The parliamentary opposition stated they would refrain from all political activity until after the Labour Party caucus met to select a new prime minister. The Leader of the Opposition, Robert Muldoon, said that the National Party would "not raise issues or pursue arguments that might in any way be divisive within the Government caucus, which might cloud the judgment of its members. It is after all in the best interests of New Zealand and ourselves as New Zealanders if the electoral body concerned makes the best choice of Prime Minister that it can make on our behalf."

== Funeral ==
After a lying-in-state in Parliament House from 2 to 4 September, there was a large official funeral (or tangi) in Wellington Cathedral of St Paul, on Wednesday 4 September attended by Prince Charles, Cook Islands premier Albert Henry, and Australian prime minister Gough Whitlam; then on 5 September another service, also inter-denominational, in the Christchurch Town Hall followed by a simple burial service in his hometown Waimate.
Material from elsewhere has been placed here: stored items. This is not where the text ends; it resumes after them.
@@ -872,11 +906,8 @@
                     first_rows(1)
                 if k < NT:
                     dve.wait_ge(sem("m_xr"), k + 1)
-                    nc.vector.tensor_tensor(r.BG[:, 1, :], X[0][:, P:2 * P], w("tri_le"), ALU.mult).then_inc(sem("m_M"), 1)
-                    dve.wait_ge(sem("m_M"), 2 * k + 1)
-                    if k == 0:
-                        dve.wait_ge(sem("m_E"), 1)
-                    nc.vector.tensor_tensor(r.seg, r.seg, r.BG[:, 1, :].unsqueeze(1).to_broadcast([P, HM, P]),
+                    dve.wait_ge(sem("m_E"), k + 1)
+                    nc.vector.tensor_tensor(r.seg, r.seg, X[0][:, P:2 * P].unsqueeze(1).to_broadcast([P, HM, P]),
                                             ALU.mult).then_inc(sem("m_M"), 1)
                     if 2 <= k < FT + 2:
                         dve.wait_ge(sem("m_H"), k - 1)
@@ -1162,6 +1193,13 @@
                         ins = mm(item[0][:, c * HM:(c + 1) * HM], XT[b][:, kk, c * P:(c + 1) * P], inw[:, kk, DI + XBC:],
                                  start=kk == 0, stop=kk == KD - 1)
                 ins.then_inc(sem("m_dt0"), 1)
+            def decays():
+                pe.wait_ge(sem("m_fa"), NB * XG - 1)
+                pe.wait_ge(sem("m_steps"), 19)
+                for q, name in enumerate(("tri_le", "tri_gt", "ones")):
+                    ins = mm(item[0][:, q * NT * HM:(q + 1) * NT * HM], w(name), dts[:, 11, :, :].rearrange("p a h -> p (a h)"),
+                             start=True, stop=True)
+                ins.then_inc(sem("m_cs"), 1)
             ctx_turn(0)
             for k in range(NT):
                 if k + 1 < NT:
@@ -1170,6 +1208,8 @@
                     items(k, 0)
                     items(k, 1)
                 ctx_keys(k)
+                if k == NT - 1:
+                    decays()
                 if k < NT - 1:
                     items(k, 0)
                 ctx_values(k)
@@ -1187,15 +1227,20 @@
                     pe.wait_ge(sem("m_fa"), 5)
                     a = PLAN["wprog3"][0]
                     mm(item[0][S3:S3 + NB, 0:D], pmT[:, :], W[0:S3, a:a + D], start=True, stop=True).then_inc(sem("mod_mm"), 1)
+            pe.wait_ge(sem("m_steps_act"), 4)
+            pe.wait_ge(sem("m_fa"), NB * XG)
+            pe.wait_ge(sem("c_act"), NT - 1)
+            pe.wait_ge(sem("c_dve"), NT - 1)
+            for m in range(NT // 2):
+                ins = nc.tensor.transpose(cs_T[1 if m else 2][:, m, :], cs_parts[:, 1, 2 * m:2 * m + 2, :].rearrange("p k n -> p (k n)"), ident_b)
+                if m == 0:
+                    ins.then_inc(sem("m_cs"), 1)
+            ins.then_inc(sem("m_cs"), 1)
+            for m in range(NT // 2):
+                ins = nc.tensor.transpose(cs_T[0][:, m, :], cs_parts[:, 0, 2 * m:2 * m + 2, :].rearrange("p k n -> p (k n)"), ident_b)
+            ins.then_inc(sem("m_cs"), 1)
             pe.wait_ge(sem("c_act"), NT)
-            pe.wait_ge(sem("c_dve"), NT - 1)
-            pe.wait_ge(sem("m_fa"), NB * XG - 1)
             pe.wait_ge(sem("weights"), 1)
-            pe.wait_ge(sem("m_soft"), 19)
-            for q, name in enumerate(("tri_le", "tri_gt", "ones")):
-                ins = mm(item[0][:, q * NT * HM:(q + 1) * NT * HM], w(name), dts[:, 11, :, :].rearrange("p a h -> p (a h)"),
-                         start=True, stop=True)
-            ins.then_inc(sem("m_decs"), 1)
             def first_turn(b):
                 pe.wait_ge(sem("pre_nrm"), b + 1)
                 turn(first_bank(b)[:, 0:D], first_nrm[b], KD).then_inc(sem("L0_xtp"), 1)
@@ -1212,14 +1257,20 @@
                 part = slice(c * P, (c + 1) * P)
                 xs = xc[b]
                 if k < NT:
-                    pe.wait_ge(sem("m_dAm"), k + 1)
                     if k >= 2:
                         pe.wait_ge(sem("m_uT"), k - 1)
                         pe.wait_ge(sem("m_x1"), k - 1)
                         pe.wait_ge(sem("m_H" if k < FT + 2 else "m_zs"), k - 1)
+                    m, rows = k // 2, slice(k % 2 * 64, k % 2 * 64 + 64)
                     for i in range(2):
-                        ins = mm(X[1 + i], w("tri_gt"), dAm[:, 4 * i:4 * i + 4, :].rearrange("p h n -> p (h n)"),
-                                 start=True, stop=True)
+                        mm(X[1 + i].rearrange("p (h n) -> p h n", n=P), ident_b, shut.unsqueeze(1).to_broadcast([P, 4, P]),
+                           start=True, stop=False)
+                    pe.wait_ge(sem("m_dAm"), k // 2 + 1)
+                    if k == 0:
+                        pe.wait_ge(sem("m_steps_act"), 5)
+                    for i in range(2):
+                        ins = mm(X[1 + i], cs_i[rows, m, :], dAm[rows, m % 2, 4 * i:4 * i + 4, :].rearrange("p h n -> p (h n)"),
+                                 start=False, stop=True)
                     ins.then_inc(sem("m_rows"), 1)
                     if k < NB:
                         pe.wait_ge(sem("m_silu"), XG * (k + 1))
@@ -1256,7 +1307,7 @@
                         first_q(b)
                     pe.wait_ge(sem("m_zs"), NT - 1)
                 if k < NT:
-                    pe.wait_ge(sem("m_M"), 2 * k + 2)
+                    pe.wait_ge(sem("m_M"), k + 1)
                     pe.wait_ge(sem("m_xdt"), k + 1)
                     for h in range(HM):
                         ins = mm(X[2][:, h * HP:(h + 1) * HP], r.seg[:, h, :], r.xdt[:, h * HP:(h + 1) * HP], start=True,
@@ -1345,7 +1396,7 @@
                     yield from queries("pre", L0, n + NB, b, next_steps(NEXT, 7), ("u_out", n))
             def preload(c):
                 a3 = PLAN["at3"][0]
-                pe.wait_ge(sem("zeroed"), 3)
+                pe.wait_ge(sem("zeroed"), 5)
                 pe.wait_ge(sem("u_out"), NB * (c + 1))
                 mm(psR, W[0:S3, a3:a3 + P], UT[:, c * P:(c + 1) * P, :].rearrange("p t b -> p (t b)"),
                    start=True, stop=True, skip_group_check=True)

He was buried near his mother's grave; the burial service was delayed as the RNZAF Hercules could not land at Waimate and the procession hurried by road to meet the daylight requirement for burials. Memorial services were held around New Zealand, and on 26 September in Westminster Abbey, London.

==Aftermath==
Finance minister Bill Rowling succeeded Kirk as prime minister. Kirk's son, John, won the resulting Sydenham by-election in November 1974 to replace him in parliament.